Neither of us said anything for a while.

Jessica broke the silence. “So are you done feeling sorry for yourself?” She smiled to take away the sting of the words, and offered me a hand off the toilet seat.

I gave a choked laugh. “For now, maybe. No guarantees about an hour from now.”

That night as I got ready for bed, I wondered what Jessica would think if she found out her Woman 2.0 had to take estrogen pills. I’d been procrastinating about starting my hormone therapy, but my dad had picked up the bottle from the pharmacy, and each night he sent me to bed with a kiss and a “Don’t forget to take your meds!”

I opened the childproof bottle and slid a tablet into my hand. It was tiny, round, and pink-colored, as if that would somehow make you feel more feminine when you took it. I wondered if testosterone tablets were blue. Who decided that pink = girl and blue = boy, anyway?

As much as I hated the idea of popping pills, I hated the idea of hot flashes more. If Dr. Cheng was right, the meds would give me more energy, too.

Before I could change my mind, I put the pill in my mouth, and swallowed.





CHAPTER 27


When I first met the therapist Dr. Cheng had recommended, I was struck by how put-together she was. I had expected someone with frizzled hair and frumpy clothes; Dr. LaForte reminded me more of Martha Stewart, her shirt so perfectly ironed it looked like it had come fresh off the rack, the smile on her face professional and photogenic, but not exactly warm.

“Hello,” she said, shaking my hand. “I’m Susan LaForte. So very nice to meet you.”

“Hi,” I said. Her office was on the sunny side of the street and looked out into a backyard garden. She had a small desk facing the window, three wooden chairs with armrests, and—I almost laughed out loud at the cliché—a couch with an embroidered throw pillow.

I sat on the couch and clutched the pillow against my chest.

Dr. LaForte pulled over a wooden chair and sat across from me. She was tall, and the sharp angles of her body made her seem stiff rather than sleek.

“So, what would you like me to call you?” she asked.

The smile drained off my face. I felt the muscles in my shoulders clench. A defensive posture. “What do you mean?” My name was Kristin Lattimer. Not Kristopher. Didn’t she understand that I was a girl?

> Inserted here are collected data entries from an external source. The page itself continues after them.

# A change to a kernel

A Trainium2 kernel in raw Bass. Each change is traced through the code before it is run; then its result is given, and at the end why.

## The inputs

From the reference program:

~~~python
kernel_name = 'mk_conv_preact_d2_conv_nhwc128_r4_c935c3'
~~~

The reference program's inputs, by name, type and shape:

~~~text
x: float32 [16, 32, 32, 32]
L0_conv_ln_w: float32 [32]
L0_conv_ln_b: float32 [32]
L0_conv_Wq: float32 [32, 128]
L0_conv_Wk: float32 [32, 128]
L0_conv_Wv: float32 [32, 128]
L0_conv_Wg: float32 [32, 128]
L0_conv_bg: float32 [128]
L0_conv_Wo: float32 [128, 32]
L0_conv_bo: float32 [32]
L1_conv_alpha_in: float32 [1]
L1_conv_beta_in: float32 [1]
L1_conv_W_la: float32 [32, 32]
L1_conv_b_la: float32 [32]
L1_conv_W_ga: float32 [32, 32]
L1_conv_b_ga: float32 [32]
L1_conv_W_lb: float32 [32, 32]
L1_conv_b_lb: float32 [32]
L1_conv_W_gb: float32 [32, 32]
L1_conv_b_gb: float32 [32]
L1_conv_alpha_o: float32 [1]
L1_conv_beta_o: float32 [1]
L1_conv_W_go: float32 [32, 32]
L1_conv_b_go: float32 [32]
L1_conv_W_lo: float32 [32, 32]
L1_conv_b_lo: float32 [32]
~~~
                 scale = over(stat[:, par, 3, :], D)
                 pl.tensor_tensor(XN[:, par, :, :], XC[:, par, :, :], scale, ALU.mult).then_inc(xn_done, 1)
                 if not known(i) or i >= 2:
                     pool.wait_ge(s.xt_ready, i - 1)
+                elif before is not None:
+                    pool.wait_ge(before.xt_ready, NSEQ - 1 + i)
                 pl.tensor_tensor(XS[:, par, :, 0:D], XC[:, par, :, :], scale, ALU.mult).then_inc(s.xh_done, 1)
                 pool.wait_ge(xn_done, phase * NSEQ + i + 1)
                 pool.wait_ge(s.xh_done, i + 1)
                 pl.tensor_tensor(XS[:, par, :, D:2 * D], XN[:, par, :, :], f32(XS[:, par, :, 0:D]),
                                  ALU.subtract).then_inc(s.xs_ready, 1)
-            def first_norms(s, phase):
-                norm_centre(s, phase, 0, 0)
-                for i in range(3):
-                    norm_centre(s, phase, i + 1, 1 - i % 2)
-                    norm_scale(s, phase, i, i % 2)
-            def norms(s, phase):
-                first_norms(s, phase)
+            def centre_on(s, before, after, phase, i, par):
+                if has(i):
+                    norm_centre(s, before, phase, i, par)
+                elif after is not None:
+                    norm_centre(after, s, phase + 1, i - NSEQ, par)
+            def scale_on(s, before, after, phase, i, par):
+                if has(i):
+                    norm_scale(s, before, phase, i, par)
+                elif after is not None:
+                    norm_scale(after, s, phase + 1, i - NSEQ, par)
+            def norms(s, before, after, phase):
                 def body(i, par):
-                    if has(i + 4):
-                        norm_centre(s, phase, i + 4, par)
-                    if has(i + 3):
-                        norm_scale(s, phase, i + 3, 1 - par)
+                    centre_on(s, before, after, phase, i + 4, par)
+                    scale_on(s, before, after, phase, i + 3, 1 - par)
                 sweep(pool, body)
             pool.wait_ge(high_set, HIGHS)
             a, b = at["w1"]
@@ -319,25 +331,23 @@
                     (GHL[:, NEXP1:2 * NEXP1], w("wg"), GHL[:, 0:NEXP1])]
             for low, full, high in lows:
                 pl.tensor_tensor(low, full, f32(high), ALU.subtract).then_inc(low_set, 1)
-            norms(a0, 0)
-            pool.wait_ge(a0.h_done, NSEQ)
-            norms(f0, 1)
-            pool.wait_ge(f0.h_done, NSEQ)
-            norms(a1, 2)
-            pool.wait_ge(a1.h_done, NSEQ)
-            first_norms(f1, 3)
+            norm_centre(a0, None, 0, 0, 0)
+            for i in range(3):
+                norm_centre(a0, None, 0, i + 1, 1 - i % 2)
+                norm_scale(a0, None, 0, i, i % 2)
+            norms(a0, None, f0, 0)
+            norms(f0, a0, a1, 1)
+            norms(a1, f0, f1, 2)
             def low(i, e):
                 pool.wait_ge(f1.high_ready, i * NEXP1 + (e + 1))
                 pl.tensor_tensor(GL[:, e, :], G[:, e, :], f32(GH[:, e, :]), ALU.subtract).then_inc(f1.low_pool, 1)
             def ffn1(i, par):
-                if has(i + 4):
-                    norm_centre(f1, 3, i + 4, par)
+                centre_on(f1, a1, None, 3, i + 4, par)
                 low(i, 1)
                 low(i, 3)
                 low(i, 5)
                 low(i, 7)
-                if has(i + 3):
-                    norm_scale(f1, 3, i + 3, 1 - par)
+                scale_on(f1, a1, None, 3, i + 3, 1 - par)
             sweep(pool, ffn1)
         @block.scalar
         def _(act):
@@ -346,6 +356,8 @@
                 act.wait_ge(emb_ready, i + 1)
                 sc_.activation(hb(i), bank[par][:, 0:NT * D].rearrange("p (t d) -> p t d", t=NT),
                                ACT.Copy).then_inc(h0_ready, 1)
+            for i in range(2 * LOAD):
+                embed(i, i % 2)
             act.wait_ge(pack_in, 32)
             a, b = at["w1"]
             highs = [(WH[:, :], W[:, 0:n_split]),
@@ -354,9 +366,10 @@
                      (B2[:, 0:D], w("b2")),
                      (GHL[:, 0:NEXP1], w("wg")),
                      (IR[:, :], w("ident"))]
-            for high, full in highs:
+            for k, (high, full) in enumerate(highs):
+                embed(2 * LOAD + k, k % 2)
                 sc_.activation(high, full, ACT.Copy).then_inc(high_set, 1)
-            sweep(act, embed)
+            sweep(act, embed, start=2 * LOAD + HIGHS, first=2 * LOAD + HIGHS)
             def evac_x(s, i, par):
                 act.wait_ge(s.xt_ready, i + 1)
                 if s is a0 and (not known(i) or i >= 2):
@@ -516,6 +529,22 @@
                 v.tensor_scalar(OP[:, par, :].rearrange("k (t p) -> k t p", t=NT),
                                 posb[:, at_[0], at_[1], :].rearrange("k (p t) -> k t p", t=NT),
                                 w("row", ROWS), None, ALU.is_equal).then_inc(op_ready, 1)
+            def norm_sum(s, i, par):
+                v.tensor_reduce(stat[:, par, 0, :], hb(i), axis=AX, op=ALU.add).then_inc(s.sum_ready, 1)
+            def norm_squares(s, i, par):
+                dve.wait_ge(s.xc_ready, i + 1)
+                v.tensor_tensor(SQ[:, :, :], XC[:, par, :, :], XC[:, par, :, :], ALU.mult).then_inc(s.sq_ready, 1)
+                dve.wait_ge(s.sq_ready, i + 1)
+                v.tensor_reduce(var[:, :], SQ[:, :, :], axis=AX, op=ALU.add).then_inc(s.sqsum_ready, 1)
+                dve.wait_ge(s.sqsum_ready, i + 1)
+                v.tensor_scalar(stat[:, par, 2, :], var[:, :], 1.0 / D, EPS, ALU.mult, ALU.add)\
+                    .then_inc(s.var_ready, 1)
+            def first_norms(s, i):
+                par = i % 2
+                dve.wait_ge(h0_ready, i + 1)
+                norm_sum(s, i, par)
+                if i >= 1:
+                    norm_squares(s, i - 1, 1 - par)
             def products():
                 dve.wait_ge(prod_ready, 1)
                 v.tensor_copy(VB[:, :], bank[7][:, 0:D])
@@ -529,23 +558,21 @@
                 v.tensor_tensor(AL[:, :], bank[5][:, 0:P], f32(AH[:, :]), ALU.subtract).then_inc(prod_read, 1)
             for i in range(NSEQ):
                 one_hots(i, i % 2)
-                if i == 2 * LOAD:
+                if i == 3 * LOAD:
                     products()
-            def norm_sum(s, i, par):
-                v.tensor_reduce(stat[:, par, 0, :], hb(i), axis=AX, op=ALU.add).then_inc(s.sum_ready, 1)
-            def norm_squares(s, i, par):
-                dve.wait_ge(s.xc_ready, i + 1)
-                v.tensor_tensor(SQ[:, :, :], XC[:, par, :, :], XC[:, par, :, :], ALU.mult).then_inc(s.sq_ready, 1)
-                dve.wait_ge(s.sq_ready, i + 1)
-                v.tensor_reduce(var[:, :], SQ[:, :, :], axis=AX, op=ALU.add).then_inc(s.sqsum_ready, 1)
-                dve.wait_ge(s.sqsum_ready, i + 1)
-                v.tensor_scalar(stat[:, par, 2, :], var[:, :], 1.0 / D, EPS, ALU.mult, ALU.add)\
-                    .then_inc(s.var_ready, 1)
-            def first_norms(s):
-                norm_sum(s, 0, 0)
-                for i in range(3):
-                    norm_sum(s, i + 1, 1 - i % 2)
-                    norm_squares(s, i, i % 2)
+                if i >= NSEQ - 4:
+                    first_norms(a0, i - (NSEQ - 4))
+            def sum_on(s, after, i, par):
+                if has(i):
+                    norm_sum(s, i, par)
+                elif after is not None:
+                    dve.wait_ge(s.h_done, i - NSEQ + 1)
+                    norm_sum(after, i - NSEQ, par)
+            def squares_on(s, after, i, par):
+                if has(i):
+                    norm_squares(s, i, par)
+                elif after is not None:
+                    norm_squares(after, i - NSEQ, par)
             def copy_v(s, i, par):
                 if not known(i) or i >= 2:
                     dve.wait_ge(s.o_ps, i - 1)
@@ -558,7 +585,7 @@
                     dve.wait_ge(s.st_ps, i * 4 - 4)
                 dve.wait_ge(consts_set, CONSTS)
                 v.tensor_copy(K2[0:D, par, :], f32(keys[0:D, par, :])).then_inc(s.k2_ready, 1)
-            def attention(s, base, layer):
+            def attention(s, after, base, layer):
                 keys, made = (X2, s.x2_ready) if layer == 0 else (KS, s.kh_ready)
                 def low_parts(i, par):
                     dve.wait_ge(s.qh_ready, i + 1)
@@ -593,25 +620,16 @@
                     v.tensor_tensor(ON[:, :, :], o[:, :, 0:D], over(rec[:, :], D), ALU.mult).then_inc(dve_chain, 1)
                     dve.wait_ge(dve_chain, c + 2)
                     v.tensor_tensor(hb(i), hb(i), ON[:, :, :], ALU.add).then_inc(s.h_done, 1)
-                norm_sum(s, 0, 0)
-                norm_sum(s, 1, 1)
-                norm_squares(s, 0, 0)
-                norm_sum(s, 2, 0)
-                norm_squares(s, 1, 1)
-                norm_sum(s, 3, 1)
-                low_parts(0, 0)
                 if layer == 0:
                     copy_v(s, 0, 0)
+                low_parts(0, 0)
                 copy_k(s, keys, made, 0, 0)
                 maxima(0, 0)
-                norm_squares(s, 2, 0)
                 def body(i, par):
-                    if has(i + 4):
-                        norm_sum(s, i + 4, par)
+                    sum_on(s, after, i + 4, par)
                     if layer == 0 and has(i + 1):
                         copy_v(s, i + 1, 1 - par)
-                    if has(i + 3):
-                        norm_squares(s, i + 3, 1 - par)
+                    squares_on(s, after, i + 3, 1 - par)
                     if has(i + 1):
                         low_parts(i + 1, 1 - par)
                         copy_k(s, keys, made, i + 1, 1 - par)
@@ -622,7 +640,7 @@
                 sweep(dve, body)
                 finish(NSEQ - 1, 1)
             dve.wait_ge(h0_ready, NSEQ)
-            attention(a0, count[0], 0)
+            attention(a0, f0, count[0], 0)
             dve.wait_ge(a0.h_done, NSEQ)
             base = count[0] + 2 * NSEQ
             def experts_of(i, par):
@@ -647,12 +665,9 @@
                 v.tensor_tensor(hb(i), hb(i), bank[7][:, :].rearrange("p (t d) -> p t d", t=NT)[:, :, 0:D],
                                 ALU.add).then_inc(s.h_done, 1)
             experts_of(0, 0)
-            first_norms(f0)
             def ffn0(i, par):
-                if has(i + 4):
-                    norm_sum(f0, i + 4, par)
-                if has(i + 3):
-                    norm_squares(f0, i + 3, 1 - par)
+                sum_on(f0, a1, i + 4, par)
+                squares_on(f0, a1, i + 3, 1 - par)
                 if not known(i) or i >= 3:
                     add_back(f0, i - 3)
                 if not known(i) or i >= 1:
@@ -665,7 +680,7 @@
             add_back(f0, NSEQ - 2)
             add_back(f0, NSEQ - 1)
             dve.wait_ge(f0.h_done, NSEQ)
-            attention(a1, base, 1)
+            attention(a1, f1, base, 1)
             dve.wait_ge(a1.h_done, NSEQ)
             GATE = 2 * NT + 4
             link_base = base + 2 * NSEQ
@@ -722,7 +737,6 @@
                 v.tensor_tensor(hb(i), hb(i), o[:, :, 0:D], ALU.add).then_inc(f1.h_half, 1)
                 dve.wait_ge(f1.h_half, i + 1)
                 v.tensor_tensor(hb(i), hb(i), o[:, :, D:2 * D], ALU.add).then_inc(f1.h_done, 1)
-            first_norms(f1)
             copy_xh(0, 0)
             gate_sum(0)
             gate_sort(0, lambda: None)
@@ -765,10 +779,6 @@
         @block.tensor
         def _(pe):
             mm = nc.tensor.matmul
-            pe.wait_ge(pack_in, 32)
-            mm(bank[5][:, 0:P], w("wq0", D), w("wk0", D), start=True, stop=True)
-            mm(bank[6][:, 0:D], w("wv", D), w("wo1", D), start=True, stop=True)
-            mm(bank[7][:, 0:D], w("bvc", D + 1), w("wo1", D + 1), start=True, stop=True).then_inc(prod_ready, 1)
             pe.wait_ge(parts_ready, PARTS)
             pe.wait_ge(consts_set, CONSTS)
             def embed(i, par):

“Oh, sometimes my clients are very picky about their nicknames. Do you prefer Kristin, or Krissy? Or should I just call you Miss Lattimer?”

I forced my shoulder muscles to relax. “Kristin is fine, Dr. LaForte. Krissy, too.”

“All right, Kristin. Feel free to call me Susan if you so desire. Now that we’ve introduced ourselves, how may I help you today?”

God, I was so sick of open-ended questions. “Did Dr. Cheng not tell you why I was coming?”

“She gave me some of the medical details, yes, but I’m more interested in hearing from you what you hope to gain from therapy.”

I shrugged. What did people normally want from therapy? “To figure things out,” I said. “So I can be happy again.” Or, at least, feel less crappy.

“Both very valid goals. Can you tell me a bit about what’s making you unhappy?”

“I don’t even know where to start.”

“How about whatever comes to mind?”

For several moments I didn’t speak. I stared at the intricate pattern embroidered on the pillow I clutched. It looked hand-stitched—there were slightly crooked stitches here and there—and I wondered idly how many hours its maker had spent hunched over it with a needle and thread.

“Did you make this?” I asked Dr. LaForte, holding up the pillow.

She didn’t seem surprised by my question, but I guess therapists are trained that way. “Not me. A very dear friend gave it to me as a wedding gift. When she passed away a few years ago I brought it here to my office to remind me of her.”